No painel protocolos esquerdos, selecione a queda das importações e clique em partículas de importação. Altere a importação de parâmetros para RELION-3 e arquivo estrela para postprocess.star. Em seguida, especifique os parâmetros de aquisição como demonstrado anteriormente e clique em executar.
Em seguida, clique no dropdown das importações e selecione volumes de importação. Sob importação, dê o caminho para o mapa RELION-3, altere a taxa de amostragem do tamanho do pixel para 1.045 angstroms por pixel e execute. Para realizar um alinhamento global, selecione o menu suspenso de refinar no painel protocolos e clique em xmipp3-highres.
Insira as partículas e volumes importados das etapas anteriores como imagens em tamanho real e volumes iniciais, respectivamente, e defina o grupo de simetria para icosaedral. Em seguida, na guia de alinhamento de imagem sob atribuição angular, escolha global, defina a resolução de destino máxima para três angstroms e execute o trabalho. Para realizar um alinhamento local, selecione xmipp3-highres global, mude continue da corrida anterior para sim e selecione o trabalho anterior.
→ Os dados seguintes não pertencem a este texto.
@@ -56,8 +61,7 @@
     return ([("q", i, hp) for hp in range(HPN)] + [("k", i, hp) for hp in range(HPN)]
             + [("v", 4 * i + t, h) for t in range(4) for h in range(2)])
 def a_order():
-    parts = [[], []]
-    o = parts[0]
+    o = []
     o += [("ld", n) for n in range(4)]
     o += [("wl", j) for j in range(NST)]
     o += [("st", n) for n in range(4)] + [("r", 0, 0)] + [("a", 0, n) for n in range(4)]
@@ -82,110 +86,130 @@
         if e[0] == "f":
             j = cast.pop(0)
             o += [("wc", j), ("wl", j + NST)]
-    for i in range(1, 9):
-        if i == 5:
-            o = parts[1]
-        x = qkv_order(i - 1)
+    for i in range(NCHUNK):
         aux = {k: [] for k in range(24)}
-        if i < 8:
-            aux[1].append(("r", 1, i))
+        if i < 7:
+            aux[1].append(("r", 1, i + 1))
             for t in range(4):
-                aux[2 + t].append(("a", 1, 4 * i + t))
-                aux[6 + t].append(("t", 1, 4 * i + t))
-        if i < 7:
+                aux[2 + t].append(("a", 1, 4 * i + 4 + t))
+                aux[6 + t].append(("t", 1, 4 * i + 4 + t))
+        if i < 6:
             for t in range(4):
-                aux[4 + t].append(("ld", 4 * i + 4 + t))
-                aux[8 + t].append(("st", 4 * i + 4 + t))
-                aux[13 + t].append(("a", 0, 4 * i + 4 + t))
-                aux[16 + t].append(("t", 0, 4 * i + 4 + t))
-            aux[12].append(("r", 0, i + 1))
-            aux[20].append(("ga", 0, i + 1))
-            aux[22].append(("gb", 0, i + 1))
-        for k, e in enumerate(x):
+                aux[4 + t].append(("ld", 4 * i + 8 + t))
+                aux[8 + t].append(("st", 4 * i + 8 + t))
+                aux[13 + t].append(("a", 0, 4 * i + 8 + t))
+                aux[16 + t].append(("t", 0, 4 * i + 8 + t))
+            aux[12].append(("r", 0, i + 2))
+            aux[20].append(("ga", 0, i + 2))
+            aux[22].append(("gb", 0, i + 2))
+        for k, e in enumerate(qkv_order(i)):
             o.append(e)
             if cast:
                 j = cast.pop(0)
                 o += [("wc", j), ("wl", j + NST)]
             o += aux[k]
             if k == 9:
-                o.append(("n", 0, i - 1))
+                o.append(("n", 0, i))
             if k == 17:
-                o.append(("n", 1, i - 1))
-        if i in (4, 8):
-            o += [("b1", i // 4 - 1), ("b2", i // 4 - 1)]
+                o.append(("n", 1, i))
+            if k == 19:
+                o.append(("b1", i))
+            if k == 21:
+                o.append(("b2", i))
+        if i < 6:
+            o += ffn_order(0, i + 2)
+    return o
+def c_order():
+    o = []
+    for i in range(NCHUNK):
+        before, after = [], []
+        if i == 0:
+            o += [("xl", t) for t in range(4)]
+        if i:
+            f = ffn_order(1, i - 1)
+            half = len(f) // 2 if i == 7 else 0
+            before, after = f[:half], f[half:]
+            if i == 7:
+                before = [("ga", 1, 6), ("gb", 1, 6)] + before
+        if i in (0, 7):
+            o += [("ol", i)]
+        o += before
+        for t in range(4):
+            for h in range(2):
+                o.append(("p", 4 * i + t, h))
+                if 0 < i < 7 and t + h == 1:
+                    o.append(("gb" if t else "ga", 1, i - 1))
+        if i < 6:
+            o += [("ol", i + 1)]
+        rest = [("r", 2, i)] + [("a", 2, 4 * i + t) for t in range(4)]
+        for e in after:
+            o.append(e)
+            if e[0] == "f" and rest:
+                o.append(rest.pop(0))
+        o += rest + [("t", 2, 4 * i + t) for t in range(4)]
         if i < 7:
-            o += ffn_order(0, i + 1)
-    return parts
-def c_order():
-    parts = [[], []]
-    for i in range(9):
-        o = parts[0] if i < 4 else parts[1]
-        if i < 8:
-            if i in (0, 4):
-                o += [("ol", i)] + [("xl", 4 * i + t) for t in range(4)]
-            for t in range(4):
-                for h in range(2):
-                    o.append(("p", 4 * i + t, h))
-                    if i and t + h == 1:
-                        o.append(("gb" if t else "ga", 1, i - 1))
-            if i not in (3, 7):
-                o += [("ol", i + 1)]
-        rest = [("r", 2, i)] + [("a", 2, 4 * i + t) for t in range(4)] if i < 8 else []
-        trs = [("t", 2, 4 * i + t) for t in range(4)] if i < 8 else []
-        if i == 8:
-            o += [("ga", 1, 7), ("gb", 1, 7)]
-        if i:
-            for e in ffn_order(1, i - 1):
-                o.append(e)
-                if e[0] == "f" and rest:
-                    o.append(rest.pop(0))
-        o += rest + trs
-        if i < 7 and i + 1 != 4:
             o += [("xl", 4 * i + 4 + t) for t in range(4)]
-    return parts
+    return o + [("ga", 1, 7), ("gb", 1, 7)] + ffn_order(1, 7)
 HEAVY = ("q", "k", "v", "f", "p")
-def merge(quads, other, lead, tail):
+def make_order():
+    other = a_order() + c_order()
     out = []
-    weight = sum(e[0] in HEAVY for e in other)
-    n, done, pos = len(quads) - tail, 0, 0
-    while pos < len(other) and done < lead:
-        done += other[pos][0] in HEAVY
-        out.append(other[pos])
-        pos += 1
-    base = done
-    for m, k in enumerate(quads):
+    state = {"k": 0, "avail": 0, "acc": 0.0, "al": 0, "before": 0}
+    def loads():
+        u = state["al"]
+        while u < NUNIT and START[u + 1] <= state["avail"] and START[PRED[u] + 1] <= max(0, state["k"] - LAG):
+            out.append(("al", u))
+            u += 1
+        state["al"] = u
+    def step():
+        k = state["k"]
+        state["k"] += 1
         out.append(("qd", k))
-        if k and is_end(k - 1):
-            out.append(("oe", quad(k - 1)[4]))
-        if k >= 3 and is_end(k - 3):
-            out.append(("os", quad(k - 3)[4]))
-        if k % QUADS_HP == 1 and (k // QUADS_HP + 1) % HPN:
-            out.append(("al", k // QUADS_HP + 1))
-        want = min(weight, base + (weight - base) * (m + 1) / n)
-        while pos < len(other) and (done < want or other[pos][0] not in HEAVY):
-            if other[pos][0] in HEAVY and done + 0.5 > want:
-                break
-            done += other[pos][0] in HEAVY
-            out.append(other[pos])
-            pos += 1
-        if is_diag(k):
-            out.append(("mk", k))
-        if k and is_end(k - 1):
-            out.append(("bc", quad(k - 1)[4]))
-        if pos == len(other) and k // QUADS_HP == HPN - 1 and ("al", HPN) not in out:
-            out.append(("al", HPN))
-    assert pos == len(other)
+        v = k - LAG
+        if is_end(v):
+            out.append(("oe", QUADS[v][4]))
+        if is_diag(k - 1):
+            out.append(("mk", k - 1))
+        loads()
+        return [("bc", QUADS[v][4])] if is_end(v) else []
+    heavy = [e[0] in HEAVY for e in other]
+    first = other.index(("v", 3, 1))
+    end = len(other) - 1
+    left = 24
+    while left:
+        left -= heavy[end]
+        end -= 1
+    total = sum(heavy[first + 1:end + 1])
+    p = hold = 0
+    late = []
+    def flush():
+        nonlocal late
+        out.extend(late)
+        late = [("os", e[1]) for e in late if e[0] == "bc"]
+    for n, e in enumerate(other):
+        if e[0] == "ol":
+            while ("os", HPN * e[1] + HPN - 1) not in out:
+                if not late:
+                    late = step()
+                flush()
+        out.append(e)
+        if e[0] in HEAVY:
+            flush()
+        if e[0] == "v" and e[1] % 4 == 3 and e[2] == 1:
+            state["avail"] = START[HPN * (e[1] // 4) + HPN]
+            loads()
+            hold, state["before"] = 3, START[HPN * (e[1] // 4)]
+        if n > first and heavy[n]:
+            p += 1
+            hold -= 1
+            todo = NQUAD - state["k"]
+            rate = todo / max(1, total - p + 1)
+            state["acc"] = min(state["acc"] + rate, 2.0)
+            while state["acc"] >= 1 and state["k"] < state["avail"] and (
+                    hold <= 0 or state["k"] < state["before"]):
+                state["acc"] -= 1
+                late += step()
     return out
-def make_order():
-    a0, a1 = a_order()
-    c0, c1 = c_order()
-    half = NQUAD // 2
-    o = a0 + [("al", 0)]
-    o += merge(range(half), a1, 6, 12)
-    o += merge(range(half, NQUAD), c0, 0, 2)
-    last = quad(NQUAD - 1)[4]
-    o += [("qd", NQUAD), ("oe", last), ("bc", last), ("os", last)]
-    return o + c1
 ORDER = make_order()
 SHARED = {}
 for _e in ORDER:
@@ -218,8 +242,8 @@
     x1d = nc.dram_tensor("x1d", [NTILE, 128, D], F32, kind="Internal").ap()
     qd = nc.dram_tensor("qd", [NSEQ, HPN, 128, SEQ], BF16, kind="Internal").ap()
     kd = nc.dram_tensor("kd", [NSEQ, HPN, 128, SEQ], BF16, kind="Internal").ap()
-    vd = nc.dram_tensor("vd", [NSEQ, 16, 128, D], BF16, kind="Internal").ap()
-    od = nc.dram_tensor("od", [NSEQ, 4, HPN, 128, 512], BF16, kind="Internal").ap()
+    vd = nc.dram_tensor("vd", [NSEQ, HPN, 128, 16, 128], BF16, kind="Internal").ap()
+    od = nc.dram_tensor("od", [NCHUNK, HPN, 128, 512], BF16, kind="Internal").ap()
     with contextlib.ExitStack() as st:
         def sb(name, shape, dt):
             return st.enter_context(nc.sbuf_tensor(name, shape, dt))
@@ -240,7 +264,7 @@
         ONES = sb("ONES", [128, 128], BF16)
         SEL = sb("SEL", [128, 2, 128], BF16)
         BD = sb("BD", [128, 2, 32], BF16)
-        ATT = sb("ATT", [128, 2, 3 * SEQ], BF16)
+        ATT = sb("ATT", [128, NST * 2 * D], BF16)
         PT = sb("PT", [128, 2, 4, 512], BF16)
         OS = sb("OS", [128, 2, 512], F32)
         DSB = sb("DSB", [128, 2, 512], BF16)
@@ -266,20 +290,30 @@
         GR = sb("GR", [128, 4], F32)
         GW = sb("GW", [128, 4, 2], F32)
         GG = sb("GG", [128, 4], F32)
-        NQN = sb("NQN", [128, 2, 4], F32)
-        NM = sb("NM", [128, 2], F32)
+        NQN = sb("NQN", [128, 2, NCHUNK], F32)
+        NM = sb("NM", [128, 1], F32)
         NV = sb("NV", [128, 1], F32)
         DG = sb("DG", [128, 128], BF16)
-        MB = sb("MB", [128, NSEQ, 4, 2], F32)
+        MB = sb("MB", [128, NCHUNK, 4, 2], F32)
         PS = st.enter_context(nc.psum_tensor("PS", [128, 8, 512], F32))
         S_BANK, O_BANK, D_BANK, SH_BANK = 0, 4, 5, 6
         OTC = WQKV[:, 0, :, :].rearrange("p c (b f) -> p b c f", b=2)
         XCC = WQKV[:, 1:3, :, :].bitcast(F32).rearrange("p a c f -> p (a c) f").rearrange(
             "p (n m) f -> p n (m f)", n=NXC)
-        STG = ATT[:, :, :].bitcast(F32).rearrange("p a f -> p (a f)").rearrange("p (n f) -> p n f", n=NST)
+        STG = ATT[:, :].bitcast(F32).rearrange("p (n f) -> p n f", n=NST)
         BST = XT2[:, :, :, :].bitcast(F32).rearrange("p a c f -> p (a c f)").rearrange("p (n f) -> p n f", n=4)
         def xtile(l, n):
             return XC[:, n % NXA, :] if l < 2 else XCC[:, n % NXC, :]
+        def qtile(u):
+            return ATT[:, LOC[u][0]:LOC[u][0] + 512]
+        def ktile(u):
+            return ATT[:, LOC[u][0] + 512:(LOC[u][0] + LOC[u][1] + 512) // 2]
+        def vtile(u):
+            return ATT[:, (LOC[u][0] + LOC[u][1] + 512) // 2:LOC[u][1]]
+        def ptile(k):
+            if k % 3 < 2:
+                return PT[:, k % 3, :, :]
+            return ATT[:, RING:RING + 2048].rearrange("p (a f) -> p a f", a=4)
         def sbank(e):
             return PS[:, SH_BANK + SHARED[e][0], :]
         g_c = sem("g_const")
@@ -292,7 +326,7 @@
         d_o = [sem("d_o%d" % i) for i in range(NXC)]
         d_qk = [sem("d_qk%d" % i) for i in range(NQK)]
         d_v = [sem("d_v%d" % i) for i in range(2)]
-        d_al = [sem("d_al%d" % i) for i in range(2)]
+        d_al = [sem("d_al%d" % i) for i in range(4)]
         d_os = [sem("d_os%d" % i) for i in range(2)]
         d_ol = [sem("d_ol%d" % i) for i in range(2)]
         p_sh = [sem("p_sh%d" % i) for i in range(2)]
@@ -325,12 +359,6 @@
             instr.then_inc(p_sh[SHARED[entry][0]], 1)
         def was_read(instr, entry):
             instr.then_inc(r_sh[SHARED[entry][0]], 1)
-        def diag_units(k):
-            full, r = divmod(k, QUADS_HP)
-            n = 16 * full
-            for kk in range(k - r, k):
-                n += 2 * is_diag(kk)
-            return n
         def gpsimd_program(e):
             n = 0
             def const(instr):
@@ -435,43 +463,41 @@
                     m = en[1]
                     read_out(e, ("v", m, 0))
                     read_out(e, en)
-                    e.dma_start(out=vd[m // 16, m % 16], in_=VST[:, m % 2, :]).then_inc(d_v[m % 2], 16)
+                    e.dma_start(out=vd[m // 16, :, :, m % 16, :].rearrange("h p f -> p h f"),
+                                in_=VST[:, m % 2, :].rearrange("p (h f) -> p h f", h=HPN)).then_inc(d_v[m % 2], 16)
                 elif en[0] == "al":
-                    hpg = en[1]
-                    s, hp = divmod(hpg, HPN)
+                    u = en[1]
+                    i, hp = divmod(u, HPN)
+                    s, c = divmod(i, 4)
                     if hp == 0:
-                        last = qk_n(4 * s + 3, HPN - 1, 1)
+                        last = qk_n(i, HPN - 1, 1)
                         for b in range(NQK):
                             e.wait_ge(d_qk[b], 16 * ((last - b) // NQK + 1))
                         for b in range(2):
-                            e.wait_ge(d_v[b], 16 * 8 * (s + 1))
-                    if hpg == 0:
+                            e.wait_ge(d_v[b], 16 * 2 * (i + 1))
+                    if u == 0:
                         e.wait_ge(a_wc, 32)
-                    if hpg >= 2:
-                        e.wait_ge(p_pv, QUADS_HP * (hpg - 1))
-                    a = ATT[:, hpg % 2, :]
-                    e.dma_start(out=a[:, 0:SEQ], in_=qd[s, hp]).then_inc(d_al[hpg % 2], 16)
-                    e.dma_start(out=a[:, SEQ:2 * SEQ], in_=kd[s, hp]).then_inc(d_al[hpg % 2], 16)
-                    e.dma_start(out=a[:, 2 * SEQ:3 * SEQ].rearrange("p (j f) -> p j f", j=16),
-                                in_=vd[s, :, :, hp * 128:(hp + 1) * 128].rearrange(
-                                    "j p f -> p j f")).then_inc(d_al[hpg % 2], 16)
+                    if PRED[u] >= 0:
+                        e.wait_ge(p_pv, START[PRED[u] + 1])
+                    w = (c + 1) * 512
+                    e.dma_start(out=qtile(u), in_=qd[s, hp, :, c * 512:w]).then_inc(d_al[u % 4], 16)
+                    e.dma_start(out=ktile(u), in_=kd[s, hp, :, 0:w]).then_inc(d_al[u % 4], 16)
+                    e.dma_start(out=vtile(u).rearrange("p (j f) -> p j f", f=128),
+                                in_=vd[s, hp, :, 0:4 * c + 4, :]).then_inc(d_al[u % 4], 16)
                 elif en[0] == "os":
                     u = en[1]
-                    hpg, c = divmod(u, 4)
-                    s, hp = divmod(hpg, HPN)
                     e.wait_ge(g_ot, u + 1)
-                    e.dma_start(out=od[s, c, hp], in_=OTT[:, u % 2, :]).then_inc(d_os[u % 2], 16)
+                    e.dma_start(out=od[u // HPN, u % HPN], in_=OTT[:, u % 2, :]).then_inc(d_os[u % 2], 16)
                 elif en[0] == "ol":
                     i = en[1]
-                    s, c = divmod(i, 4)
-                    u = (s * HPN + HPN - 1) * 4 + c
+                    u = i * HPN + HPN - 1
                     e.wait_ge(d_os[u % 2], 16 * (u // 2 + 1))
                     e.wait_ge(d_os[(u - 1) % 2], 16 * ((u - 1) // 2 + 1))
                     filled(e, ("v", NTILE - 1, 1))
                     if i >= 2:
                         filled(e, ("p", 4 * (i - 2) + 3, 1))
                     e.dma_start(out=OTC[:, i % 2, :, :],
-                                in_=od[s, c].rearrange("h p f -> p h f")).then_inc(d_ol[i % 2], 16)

Em seguida, na guia de atribuição angular, altere o alinhamento da imagem para local e defina a resolução máxima de destino para 2,1 angstroms. Após o término, na janela de resultados xmipp3-highres, clique em gráficos de resolução de exibição para ver como o FSC mudou após o refinamento e clique no histograma do plot com alterações angulares para ver se as atribuições de ângulo de Euler mudaram. Inspecione o volume na Quimera UCSF.
Amplie e procure recursos de alta resolução. Micrografos com bom ajuste ctf e baixo astigmatismo foram selecionados para posterior processamento, enquanto aqueles com alta astigmatismo e desistência foram descartados. Foram selecionadas médias de classe 2D contendo classes bem definidas, e aquelas com baixa resolução, ruído e partículas parciais foram rejeitadas.
Regiões do mapa de microscopia crio-elétron equipado com coordenadas atômicas de um vírus associado ao adeno são mostradas aqui. As densidades em bem definidas permitem a montagem de cadeias laterais de aminoácidos individuais, moléculas de água e íons de magnésio. As curvas FSC calculadas usando o CryoSPARC v3, RELION-3 e Scipion indicam uma resolução crescente em todo o fluxo de trabalho, as estimativas de resolução em quatro fatias diferentes através das estruturas e histogramas de resolução demonstram a melhoria incremental na resolução local entre os mapas ao longo do fluxo de trabalho.
A combinação de algoritmos de processamento crio-EM de CryoSPARC, RELION-3, Scipion e Phoenix resultou em um aumento de resolução das estruturas de vírus associadas ao adeno de 2,9 para 2,3 angstroms em todo o pipeline de processamento. É importante lembrar que os parâmetros especificados em cada etapa são amostrais e dependentes de microscópio. Além disso, a capacidade de alcançar alta resolução depende muito da qualidade da amostra e dos dados brutos.
Neste vídeo, apresentamos o robusto fluxo de trabalho de SP para processamento de dados crio-EM em várias plataformas de software. Usando essa abordagem, pode-se implementar algoritmos para vários programas para refinar e validar estruturas criogenas. Este fluxo de trabalho pode ser aplicado aos cálculos estruturais de uma grande variedade de conjuntos macromoleculares.